Description of the task >>
The response must consist of each line in the listing that has the word "assert" in it.

Data >>
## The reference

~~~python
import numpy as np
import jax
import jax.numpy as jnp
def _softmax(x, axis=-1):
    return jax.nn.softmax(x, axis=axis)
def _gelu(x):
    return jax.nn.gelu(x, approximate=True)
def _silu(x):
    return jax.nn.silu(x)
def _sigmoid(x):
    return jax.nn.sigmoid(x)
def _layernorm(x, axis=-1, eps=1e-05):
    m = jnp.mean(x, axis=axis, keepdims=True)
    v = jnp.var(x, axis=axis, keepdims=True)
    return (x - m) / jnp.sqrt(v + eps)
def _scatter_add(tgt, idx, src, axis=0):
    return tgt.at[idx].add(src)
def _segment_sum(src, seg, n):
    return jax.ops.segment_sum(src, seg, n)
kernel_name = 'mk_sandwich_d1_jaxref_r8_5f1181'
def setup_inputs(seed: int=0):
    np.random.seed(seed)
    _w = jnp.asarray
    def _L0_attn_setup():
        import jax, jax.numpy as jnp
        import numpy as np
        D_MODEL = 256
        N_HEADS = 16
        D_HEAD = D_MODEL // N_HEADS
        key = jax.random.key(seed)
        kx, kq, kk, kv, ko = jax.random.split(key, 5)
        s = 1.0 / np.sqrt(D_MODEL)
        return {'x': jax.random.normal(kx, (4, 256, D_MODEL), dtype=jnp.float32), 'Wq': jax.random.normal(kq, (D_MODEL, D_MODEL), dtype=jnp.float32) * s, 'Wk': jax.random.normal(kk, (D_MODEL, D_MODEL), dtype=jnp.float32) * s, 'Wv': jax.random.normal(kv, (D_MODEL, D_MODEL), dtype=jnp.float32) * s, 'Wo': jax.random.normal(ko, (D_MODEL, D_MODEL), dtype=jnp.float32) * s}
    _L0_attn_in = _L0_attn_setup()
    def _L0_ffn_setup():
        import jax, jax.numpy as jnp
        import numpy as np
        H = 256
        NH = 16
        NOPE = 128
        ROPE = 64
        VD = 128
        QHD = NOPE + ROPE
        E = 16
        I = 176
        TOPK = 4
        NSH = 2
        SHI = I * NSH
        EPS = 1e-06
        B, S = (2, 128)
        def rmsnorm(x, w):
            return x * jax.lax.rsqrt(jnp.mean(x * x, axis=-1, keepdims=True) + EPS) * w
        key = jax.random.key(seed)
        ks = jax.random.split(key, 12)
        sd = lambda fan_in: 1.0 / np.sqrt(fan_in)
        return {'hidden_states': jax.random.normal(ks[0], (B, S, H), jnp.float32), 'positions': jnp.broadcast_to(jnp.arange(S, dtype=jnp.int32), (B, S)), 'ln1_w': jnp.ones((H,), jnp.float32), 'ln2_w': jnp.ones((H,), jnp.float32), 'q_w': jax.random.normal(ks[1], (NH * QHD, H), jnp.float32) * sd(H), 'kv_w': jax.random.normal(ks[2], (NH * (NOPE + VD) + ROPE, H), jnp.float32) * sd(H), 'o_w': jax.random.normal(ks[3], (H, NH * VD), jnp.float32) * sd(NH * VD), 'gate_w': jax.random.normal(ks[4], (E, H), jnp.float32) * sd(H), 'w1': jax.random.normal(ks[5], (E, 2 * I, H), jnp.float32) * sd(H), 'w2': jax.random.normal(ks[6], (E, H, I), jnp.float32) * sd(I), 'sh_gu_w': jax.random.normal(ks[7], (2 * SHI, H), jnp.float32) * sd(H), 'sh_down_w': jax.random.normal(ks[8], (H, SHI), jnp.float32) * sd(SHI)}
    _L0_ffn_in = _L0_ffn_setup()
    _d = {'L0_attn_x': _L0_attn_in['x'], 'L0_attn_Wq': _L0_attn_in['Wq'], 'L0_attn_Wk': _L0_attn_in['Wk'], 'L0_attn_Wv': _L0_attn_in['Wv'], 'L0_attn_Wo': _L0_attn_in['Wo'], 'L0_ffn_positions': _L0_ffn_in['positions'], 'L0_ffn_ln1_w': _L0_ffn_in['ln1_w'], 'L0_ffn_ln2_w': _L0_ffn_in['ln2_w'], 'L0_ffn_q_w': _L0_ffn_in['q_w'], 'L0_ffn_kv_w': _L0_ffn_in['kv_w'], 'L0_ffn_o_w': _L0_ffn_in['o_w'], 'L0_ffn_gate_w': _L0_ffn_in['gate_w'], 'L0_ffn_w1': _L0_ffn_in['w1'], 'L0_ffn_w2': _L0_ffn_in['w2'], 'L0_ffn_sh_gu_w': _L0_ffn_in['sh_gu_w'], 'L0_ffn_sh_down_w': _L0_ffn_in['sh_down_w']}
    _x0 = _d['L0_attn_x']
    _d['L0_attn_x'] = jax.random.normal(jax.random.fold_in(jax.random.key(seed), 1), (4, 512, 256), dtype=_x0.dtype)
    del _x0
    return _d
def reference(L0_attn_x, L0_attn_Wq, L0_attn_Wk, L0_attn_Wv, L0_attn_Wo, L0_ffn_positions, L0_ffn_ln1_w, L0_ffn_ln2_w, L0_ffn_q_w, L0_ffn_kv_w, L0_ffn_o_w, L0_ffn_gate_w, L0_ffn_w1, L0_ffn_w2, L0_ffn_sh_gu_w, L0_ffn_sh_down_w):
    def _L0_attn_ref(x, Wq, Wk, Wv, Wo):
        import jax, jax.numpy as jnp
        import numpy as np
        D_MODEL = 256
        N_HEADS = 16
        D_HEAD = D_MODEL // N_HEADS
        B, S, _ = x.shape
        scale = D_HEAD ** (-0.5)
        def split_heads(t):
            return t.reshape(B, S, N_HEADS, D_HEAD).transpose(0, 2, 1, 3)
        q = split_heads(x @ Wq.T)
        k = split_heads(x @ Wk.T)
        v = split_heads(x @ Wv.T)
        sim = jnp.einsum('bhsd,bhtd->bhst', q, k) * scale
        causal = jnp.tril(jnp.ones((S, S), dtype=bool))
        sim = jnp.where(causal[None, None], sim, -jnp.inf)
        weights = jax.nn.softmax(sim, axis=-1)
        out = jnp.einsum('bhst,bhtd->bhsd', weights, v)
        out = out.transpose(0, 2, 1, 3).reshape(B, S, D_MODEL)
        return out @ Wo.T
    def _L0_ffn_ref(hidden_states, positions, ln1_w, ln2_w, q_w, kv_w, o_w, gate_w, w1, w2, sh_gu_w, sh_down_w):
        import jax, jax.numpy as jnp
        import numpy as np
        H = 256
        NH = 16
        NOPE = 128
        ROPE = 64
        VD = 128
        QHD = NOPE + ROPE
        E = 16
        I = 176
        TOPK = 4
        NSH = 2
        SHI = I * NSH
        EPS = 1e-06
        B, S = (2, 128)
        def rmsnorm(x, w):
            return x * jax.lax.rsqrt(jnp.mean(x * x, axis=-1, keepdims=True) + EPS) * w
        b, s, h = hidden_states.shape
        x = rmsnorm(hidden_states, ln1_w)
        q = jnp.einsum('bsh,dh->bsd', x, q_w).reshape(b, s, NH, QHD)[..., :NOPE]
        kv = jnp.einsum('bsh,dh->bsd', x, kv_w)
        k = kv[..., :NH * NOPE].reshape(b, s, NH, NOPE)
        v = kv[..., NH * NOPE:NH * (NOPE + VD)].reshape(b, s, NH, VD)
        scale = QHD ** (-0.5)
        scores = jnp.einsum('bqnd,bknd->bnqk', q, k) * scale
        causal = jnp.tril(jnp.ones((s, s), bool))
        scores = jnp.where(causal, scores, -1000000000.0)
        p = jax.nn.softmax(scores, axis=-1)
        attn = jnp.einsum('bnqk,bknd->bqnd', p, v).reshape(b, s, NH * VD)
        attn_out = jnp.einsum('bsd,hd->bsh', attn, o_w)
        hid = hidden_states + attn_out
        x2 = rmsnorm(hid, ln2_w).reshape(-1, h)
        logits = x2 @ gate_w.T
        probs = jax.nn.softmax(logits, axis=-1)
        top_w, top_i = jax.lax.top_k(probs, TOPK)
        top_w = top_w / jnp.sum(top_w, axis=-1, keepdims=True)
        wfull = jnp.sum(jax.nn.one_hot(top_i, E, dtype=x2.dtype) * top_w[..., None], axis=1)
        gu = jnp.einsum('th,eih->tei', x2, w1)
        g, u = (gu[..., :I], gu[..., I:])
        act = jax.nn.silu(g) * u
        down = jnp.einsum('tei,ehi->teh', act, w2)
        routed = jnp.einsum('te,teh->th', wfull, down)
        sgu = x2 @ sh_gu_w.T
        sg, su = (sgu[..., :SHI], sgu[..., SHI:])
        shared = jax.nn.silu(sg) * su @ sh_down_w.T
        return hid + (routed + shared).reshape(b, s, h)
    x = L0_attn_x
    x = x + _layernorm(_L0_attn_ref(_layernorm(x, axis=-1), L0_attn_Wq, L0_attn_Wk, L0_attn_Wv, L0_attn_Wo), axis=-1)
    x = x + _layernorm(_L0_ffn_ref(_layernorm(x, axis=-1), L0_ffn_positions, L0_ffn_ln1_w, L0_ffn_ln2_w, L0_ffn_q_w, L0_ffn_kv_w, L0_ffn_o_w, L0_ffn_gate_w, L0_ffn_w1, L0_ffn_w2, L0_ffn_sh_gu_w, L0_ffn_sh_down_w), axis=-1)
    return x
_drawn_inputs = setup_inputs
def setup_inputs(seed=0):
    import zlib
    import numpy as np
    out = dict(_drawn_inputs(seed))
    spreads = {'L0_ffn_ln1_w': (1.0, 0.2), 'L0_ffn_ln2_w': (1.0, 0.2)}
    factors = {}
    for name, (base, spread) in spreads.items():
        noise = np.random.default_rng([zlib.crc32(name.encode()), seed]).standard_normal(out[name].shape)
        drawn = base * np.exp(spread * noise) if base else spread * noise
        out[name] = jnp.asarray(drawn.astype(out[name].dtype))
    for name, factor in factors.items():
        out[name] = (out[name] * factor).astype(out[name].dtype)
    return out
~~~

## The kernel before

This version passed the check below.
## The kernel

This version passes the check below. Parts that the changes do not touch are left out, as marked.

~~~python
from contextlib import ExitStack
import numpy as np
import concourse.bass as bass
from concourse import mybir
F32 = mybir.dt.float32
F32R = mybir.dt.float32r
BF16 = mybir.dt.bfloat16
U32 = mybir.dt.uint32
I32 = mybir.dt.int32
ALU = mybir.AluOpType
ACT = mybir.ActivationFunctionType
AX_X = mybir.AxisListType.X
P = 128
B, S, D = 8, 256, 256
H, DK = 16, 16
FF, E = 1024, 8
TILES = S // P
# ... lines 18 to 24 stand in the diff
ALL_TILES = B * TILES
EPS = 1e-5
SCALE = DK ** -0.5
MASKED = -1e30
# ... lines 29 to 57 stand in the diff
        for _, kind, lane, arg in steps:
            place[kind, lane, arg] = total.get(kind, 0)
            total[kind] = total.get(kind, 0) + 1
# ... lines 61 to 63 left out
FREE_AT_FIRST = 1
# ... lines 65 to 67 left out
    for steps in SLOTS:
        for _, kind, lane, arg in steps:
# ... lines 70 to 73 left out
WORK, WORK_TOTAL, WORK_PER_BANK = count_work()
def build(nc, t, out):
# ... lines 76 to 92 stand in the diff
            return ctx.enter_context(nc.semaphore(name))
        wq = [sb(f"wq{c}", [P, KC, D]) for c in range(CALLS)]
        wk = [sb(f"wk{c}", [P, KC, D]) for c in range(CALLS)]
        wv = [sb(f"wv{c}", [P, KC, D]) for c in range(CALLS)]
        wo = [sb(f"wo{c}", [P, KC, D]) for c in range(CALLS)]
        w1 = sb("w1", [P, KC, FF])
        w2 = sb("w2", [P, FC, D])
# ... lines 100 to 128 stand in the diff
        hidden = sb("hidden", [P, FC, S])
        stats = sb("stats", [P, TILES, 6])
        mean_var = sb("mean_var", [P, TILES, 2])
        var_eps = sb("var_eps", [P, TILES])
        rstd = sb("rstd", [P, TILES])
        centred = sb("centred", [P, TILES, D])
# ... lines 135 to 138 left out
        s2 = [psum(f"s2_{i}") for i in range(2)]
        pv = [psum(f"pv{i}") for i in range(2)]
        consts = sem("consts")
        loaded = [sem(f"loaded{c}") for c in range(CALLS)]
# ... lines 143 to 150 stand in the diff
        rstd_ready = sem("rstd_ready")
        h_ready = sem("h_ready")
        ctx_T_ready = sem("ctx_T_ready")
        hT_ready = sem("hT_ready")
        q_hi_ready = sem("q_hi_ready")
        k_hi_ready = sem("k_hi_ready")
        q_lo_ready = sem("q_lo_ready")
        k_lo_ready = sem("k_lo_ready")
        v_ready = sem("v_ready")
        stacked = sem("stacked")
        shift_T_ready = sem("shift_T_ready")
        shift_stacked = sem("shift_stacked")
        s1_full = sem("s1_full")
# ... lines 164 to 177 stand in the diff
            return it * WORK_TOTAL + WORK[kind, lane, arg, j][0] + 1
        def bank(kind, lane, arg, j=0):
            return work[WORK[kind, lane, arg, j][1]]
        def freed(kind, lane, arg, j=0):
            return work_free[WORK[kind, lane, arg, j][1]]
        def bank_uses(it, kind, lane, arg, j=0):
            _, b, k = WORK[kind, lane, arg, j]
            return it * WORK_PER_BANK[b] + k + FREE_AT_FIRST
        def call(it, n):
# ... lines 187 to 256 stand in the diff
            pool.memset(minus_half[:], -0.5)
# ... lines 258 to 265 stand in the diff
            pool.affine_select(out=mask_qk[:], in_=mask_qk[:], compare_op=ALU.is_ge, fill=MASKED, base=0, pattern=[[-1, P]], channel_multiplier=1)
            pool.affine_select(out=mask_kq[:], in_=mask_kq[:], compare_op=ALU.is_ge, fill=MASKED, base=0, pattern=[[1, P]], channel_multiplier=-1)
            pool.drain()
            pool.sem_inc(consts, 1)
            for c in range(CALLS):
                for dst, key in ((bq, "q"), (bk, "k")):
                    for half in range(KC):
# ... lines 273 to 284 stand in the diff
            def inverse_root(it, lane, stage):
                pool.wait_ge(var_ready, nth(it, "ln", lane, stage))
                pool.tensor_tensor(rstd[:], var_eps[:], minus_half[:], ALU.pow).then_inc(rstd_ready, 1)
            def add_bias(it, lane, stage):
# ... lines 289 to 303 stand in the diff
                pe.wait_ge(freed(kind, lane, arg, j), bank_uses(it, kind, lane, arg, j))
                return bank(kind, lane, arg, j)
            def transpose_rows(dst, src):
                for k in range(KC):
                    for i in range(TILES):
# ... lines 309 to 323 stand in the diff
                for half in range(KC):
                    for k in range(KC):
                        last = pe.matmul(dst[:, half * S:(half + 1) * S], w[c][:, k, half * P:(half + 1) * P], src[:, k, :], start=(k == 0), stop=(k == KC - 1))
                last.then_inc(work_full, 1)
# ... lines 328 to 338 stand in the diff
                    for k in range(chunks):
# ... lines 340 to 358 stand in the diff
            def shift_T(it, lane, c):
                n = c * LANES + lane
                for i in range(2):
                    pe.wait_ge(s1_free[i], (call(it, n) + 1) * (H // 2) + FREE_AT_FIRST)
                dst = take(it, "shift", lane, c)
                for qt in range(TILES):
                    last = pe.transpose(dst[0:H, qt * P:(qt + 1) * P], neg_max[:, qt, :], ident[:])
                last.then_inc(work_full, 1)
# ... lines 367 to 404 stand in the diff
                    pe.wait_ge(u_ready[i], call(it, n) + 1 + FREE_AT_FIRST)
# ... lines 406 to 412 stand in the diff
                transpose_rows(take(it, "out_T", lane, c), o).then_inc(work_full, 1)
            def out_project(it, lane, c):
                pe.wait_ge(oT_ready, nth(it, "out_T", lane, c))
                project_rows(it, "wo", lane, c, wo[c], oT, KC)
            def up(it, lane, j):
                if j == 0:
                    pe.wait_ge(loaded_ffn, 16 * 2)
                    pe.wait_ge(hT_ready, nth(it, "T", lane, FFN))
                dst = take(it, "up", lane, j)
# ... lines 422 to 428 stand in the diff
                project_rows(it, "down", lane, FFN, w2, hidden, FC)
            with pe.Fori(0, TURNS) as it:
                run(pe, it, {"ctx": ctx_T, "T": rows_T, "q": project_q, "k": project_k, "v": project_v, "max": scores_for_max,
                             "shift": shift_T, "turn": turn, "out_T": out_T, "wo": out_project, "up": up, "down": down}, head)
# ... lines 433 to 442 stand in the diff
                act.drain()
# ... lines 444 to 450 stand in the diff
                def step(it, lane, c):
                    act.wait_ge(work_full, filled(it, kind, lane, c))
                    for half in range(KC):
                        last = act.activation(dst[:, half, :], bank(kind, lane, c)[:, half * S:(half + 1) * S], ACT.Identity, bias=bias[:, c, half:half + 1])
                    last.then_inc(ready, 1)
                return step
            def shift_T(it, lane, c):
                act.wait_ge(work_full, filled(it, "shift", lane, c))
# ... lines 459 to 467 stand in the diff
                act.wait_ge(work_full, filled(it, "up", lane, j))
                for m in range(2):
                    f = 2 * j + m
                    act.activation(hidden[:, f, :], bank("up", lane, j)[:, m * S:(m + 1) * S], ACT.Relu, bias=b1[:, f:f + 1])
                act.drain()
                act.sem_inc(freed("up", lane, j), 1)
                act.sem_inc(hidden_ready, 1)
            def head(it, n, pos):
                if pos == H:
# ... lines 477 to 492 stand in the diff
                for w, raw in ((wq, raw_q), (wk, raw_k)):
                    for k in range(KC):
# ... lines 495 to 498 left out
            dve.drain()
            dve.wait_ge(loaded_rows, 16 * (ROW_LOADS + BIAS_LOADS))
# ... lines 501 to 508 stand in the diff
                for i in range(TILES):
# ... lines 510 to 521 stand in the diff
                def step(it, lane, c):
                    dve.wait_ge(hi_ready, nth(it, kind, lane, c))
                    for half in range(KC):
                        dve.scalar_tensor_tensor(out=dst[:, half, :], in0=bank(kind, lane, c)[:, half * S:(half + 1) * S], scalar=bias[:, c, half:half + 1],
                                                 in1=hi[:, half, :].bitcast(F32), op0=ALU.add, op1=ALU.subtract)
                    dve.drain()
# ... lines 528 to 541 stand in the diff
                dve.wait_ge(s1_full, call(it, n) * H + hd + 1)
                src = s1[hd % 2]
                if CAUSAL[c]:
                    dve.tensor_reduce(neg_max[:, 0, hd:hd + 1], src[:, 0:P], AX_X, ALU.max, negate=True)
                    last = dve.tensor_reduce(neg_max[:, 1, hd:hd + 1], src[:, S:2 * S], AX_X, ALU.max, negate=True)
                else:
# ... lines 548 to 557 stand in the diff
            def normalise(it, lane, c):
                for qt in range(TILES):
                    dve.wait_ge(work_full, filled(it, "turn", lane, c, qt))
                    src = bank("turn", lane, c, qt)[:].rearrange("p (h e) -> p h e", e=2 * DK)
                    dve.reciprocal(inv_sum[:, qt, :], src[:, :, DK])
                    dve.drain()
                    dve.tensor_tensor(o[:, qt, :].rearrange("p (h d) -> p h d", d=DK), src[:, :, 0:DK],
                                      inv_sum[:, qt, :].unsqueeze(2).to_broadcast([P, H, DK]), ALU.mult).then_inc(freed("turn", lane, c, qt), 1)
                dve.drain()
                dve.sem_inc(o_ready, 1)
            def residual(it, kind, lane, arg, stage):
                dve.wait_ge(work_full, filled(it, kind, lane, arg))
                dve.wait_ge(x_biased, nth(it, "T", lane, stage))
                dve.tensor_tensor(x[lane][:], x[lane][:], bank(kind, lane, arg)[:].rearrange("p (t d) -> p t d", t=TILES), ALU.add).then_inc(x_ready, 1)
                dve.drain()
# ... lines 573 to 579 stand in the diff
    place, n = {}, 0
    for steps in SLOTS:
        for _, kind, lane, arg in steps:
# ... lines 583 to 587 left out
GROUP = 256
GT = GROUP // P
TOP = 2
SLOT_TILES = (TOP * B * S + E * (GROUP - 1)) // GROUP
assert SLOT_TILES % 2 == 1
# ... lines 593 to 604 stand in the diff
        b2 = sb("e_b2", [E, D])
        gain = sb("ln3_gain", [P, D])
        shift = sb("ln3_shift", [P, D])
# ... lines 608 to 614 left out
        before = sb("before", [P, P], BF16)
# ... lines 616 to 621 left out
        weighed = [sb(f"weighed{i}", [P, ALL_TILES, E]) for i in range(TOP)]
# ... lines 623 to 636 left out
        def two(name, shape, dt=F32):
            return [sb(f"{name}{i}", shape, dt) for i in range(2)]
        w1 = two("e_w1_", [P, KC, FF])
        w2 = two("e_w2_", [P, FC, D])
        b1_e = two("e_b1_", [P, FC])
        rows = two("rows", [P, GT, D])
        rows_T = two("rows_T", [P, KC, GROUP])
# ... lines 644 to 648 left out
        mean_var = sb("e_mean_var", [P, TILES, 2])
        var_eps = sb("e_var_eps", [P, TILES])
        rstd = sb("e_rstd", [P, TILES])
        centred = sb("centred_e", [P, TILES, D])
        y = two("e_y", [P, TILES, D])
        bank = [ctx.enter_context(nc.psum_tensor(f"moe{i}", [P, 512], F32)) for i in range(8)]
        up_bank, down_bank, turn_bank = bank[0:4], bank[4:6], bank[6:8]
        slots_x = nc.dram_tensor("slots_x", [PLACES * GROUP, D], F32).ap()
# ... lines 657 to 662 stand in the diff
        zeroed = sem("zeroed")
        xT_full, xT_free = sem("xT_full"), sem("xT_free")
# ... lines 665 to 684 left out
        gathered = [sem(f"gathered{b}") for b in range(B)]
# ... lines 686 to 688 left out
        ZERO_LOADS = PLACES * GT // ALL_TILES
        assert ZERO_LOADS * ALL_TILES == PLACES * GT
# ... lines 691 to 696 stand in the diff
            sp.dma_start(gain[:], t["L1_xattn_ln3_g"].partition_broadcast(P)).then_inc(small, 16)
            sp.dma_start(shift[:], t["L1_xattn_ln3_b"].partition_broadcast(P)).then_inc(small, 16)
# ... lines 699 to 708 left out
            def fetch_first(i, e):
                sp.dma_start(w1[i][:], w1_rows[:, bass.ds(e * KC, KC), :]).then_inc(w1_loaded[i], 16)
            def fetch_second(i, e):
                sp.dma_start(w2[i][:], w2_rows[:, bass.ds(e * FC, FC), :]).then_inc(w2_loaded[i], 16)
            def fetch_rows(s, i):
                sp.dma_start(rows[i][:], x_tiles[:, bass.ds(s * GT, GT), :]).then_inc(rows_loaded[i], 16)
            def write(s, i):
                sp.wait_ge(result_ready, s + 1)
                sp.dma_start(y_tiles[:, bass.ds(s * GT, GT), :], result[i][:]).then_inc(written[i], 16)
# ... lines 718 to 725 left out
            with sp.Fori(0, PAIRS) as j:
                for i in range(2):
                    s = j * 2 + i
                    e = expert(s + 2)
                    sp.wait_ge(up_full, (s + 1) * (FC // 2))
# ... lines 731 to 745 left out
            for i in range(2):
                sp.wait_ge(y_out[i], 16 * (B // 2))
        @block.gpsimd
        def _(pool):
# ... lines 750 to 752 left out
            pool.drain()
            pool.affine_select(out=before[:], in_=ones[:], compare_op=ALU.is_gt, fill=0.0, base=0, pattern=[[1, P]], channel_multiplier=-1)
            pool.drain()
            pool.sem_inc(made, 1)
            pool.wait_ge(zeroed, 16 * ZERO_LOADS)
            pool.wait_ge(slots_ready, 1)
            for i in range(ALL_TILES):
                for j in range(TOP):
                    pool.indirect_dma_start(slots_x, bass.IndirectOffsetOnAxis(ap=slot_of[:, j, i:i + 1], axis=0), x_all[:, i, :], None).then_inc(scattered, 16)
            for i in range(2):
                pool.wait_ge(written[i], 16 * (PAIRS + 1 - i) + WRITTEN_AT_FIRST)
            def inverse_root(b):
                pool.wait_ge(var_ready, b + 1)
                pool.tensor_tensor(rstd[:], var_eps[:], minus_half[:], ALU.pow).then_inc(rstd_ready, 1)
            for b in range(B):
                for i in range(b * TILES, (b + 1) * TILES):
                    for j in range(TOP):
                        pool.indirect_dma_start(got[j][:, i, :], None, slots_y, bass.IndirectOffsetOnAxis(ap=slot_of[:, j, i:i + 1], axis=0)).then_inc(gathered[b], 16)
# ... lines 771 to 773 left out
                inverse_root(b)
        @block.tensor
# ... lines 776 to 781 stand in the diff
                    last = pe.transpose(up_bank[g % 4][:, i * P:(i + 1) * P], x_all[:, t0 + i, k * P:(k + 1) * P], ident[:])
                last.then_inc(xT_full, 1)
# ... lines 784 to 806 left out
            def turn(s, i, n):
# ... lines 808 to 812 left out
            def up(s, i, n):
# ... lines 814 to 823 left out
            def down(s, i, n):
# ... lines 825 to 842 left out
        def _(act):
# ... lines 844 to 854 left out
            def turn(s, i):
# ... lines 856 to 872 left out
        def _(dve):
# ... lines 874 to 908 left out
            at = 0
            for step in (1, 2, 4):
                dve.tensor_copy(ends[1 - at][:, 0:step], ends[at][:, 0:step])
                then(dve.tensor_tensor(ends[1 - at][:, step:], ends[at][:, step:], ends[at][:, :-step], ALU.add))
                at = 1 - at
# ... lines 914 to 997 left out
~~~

Task answer >>
assert SLOT_TILES % 2 == 1
        assert ZERO_LOADS * ALL_TILES == PLACES * GT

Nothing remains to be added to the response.